With a script that rings absurdly similar to the betrayal-and-revenge slave plot of “Ben-Hur,” Scott orchestrates the versatile epic formula to detonate violent sword battles that surpass “Ben-Hur’s” much-celebrated chariot race. Scott also puts to shame the brutal jousting battles in “El Cid” (1961). It’s not often that you get to see giant tigers loosely chained inside a Roman coliseum stalking their gladiator prey, alongside gargantuan men with heavy weapons.
Scott takes full advantage of green screen composting to create a breathtaking spectacle of historic period drama.
Keeping true to the nature of the genre, the film’s big action spectacle is offset by a straight-ahead melodramatic plot. British master thespians Oliver Reed, Richard Harris, and Derek Jacobi bring significant gravitas to the barebones story opposite a stylistic character clash that occurs between, and by, Russell Crowe and Joaquin Phoenix. Crowe and Phoenix at times give their scenes an unintentionally camp quality that occur as happy accidents.
The year is 180 A.D. General Maximus (Russell Crowe) leads emperor Marcus Aurelius’ army to victory against a legion of barbarian adversaries in Germania. Times are tough. Many hundreds of arrows fly and heads are decapitated. Russell Crowe takes dramatic liberties similar to those adopted by Charleston Heston in “Ben-Hur.” It’s all just a walk in the park for Crowe, who puts his signature slow-burn vocabulary of practiced reactions through all five expressions in tight rotation.
It’s a rule in the sword-and-sandal textbook that heroes must wink at their character’s self-righteous yet humble sense of stoic hubris. In this case, Crowe winks at himself. This isn’t to say that Crow’s character isn’t a kick to watch. He adequately fills the film’s clearly drawn demands. He also happens to admire his own reflection. Where was Tom Hardy when Ridley Scott needed him?
Maximus is his father Caesar’s (Richard Harris) favorite son. His other son Commodus (Joaquin Phoenix) possesses none of the virtues that Caesar desires, namely: “wisdom, justice, fortitude, and temperance.” The ever-petulant Commodus is all petty jealousy and outrageous ambition. Even the virtues that he imagines he possesses (“ambition, resourcefulness, courage, and devotion”) each come with an asterisk beside them.
Maximus refuses his father’s offer to succeed him as emperor, even knowing that his evil brother will make life miserable for everyone when he takes the throne. It doesn’t even take that long. Commodus expedites the process by stabbing daddy to death. Next on the list are Maximus’s wife and child, not to mention the man whom he calls brother.

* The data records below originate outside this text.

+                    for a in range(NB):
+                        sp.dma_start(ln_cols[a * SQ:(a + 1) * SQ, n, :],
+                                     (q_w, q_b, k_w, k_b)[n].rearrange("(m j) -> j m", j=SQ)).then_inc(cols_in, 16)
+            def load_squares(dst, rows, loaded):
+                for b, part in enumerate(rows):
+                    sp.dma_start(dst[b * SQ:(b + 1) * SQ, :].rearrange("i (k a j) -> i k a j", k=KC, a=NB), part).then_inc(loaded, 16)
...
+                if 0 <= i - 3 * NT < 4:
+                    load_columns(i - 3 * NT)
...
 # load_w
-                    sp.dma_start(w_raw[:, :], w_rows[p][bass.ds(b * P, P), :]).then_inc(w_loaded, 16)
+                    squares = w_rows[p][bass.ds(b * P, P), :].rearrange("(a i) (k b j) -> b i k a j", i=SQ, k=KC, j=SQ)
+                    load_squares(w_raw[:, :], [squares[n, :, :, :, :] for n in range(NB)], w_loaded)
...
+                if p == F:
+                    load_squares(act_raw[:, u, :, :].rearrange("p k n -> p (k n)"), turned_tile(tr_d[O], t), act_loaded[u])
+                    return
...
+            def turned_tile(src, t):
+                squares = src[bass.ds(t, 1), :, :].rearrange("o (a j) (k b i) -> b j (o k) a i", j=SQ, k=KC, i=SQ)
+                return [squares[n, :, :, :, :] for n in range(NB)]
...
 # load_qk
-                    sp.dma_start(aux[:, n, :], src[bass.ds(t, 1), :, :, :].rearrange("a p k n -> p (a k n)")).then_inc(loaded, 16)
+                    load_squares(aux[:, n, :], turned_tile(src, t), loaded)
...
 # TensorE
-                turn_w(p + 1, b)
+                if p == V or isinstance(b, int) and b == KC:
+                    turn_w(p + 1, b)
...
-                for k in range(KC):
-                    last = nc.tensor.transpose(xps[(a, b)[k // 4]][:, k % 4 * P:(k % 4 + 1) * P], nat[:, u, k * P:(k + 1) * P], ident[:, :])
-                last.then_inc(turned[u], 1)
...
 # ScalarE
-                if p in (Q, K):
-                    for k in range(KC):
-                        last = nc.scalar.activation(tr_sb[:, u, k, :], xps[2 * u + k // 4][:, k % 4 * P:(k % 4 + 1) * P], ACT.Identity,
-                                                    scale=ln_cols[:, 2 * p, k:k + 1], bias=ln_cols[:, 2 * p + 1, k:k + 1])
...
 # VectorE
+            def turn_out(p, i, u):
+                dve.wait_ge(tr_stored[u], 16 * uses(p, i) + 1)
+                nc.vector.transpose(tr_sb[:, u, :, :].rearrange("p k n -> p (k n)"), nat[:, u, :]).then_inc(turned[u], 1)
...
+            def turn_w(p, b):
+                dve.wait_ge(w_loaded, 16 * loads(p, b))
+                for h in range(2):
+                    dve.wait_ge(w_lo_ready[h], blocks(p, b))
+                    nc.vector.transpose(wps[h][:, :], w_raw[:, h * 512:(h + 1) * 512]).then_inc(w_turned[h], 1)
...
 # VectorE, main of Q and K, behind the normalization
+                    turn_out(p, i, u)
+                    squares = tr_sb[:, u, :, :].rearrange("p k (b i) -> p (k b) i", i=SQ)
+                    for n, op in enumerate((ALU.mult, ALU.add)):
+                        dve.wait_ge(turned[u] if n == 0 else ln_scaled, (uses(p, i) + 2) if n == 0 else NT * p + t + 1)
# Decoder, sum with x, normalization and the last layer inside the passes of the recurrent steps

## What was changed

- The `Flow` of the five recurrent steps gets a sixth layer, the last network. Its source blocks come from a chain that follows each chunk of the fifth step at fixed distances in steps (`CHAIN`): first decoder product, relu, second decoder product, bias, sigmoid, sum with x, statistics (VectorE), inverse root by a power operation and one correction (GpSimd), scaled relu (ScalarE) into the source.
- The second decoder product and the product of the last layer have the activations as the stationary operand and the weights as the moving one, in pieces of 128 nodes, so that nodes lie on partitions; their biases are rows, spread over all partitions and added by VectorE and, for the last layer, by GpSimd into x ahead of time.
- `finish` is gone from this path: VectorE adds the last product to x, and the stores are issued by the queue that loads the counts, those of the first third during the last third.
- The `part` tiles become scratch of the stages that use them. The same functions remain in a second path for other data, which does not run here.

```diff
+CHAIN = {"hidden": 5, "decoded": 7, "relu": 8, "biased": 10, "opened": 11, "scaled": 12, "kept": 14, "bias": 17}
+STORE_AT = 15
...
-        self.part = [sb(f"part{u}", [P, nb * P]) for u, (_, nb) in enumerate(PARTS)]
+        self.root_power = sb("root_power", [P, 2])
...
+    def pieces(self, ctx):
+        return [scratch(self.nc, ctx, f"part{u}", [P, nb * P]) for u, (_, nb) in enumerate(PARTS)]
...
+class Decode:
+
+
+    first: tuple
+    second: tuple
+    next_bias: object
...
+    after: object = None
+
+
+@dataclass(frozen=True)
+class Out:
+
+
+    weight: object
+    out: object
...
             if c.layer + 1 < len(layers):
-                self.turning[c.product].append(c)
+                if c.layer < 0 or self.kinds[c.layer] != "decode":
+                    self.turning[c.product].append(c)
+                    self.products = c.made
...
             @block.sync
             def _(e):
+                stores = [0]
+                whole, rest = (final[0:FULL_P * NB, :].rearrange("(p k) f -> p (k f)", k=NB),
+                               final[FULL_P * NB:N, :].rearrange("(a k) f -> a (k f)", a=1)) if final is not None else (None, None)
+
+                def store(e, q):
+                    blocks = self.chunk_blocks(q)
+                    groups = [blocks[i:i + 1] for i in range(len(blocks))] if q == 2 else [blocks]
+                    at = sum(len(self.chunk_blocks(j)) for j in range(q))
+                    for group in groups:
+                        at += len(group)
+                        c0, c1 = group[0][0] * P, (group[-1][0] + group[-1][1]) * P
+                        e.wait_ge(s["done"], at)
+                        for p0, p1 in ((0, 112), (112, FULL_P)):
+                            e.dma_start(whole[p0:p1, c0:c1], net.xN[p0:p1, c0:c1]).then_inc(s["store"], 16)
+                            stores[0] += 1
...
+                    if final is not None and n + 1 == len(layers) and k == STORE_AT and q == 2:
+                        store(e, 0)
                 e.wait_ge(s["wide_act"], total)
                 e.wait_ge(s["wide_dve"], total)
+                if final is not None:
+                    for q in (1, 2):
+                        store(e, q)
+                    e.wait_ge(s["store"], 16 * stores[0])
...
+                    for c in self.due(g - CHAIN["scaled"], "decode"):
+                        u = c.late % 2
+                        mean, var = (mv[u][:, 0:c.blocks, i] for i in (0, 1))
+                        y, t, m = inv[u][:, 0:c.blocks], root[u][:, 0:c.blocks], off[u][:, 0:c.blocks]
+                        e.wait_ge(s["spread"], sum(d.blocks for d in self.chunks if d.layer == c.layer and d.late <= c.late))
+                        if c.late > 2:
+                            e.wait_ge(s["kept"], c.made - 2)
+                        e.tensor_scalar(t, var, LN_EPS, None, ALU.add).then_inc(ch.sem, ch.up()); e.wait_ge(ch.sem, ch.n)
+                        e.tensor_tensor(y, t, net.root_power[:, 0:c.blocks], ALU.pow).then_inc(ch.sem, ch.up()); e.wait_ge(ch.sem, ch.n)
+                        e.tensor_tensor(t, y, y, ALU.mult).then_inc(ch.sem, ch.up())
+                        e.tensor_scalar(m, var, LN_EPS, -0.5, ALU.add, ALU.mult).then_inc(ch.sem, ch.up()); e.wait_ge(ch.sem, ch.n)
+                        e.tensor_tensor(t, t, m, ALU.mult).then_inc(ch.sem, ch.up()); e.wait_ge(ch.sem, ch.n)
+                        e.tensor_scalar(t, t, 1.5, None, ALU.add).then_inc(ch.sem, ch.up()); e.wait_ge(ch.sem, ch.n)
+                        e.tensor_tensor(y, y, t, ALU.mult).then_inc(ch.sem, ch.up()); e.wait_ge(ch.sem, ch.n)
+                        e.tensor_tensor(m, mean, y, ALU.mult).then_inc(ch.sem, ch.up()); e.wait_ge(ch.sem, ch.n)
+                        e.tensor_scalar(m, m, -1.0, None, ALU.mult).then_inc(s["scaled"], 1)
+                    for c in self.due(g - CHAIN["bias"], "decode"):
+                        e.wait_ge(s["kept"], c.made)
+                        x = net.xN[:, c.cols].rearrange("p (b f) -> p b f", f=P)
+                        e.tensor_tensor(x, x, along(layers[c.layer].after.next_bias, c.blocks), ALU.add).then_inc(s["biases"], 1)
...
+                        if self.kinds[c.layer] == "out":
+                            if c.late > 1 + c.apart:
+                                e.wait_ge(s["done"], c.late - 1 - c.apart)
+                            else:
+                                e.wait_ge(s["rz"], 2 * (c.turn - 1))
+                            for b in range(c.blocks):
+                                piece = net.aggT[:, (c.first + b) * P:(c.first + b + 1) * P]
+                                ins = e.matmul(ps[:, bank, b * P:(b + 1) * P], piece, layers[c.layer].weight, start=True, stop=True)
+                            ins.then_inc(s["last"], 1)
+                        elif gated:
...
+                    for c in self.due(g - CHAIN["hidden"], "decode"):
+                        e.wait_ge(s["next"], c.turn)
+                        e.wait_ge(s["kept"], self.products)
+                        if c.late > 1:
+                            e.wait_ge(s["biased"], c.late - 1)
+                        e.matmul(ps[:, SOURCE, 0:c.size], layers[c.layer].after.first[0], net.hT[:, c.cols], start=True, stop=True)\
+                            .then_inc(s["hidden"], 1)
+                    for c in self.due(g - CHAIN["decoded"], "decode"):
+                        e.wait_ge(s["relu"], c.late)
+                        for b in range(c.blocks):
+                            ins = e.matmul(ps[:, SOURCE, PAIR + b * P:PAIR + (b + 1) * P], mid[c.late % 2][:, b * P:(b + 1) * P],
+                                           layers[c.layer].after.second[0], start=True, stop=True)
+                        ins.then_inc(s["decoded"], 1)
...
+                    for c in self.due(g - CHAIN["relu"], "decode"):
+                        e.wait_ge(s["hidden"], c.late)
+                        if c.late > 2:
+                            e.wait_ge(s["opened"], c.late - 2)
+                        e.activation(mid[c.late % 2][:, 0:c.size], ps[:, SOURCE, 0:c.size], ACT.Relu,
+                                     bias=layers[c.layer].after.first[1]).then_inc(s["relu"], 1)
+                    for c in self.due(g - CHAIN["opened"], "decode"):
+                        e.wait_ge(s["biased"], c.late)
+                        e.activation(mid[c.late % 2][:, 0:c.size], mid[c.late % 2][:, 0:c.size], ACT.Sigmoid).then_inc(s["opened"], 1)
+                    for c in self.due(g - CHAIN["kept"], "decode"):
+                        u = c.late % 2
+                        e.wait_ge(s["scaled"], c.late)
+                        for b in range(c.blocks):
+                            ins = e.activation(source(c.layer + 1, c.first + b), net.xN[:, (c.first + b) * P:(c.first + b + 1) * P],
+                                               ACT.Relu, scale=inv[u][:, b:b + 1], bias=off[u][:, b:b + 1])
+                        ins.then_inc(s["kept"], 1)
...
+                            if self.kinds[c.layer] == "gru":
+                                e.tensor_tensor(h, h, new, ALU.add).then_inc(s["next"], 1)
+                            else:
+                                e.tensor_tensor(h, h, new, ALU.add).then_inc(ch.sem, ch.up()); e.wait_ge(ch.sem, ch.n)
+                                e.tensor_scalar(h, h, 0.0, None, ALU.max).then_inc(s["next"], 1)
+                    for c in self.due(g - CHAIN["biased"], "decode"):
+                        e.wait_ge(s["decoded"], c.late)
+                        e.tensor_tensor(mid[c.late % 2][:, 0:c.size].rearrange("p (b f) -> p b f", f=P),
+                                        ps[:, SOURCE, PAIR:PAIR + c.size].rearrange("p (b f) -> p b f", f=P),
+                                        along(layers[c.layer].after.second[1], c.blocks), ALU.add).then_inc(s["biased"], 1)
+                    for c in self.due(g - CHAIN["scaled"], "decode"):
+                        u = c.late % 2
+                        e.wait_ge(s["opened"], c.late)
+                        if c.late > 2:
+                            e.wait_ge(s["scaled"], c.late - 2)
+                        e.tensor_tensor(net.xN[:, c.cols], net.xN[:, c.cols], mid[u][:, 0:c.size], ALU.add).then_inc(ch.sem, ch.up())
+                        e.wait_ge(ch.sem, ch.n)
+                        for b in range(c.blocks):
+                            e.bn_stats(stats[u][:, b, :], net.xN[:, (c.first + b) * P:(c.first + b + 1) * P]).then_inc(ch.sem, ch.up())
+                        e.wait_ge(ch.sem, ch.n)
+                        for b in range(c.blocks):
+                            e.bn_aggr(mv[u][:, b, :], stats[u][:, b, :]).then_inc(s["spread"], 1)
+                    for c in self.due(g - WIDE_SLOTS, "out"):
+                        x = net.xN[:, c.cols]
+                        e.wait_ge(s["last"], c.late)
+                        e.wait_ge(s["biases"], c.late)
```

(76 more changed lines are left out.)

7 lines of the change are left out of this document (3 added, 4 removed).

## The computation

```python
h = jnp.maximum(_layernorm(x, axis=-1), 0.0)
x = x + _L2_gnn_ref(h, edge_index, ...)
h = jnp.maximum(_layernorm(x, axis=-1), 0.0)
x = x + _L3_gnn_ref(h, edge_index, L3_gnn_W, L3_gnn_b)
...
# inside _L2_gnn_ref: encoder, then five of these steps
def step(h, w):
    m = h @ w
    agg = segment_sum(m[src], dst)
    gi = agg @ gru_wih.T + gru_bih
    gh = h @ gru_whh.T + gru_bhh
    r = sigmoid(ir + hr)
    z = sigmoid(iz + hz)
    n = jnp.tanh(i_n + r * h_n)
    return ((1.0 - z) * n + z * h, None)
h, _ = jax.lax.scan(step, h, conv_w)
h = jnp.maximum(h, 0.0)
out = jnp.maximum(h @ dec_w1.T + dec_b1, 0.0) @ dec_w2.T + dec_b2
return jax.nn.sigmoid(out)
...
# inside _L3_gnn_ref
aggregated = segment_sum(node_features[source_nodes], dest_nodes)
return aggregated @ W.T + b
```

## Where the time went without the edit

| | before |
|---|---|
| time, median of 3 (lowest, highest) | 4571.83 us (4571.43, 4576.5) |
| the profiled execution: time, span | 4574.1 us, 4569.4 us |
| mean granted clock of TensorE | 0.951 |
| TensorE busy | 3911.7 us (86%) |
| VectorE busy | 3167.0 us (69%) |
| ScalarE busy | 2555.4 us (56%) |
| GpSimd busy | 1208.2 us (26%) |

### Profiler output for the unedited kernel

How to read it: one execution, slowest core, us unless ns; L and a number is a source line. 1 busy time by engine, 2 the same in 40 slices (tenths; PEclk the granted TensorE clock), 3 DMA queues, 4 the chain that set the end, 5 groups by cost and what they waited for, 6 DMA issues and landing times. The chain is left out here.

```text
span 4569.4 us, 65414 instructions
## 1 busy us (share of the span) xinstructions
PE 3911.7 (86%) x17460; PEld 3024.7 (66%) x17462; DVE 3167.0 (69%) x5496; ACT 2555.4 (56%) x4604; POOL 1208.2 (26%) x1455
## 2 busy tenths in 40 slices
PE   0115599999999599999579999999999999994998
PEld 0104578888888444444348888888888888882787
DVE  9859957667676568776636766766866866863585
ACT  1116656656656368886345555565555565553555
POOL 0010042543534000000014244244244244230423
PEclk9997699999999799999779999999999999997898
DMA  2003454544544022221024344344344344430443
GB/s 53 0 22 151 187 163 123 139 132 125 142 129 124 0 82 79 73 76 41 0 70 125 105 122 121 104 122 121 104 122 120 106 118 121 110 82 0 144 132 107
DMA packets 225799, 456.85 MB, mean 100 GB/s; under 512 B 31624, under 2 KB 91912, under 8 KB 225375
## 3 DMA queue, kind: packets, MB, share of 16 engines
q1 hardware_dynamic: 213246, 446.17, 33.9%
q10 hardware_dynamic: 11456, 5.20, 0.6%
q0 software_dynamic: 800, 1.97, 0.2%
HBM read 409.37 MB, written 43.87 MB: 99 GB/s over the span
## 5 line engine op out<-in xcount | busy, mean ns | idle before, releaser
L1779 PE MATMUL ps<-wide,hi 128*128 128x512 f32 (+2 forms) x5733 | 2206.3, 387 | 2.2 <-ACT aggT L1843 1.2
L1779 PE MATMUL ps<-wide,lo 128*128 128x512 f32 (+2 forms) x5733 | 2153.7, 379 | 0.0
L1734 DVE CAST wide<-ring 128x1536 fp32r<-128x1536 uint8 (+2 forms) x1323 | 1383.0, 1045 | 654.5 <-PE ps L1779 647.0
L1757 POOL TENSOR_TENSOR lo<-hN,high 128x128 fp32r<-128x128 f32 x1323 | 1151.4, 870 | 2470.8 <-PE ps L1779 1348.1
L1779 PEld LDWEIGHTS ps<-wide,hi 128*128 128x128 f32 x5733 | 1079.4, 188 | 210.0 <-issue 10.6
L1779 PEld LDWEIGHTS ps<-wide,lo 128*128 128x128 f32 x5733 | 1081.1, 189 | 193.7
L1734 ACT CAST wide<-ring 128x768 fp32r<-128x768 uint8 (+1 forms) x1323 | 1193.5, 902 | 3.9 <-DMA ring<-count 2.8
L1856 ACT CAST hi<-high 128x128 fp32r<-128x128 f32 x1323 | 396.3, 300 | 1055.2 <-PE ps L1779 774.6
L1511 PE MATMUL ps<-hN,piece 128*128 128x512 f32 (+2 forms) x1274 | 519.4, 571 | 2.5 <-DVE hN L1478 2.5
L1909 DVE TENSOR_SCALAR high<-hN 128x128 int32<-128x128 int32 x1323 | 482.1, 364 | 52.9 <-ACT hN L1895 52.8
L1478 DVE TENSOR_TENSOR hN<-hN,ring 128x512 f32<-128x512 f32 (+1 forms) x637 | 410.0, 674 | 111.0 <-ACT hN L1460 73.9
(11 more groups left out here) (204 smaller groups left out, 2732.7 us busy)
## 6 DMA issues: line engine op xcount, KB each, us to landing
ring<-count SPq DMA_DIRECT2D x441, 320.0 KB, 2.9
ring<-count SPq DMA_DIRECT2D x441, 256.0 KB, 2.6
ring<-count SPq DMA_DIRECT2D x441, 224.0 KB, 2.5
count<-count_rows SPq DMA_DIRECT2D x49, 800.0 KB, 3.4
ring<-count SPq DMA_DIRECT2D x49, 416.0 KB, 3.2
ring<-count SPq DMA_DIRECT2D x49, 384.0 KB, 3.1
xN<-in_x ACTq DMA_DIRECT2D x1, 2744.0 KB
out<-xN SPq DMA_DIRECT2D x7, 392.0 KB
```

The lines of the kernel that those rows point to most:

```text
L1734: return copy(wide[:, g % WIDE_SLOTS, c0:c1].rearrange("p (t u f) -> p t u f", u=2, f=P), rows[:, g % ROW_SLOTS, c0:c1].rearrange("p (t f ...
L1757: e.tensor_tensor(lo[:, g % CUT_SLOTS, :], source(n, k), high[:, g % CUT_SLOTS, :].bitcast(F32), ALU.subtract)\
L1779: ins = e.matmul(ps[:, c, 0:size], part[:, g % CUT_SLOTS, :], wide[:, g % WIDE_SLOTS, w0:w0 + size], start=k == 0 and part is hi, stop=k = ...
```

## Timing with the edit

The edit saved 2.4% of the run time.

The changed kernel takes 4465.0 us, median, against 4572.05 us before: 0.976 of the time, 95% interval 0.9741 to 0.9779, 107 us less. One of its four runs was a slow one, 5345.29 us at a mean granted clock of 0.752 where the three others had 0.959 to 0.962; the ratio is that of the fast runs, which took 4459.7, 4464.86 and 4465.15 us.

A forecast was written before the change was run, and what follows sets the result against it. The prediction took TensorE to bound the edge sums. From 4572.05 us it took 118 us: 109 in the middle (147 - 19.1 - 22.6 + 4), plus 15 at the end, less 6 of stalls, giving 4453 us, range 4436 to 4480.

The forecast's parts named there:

However, Maximus is a wily one to kill. He ends up as a slave whose only purpose is to give his life away on a battlefield of sand before crowds of bloodthirsty Romans. A fortuitous meeting with Proximo (Oliver Reed), a surviving gladiator, provides Maximus with the fight coaching he needs to stay alive in the coliseum, where anything from blade-wheeled chariots to tigers can emerge, and attack any gladiator with a hellish fury that would call for diapers if it were real.
Rated R. 155 mins.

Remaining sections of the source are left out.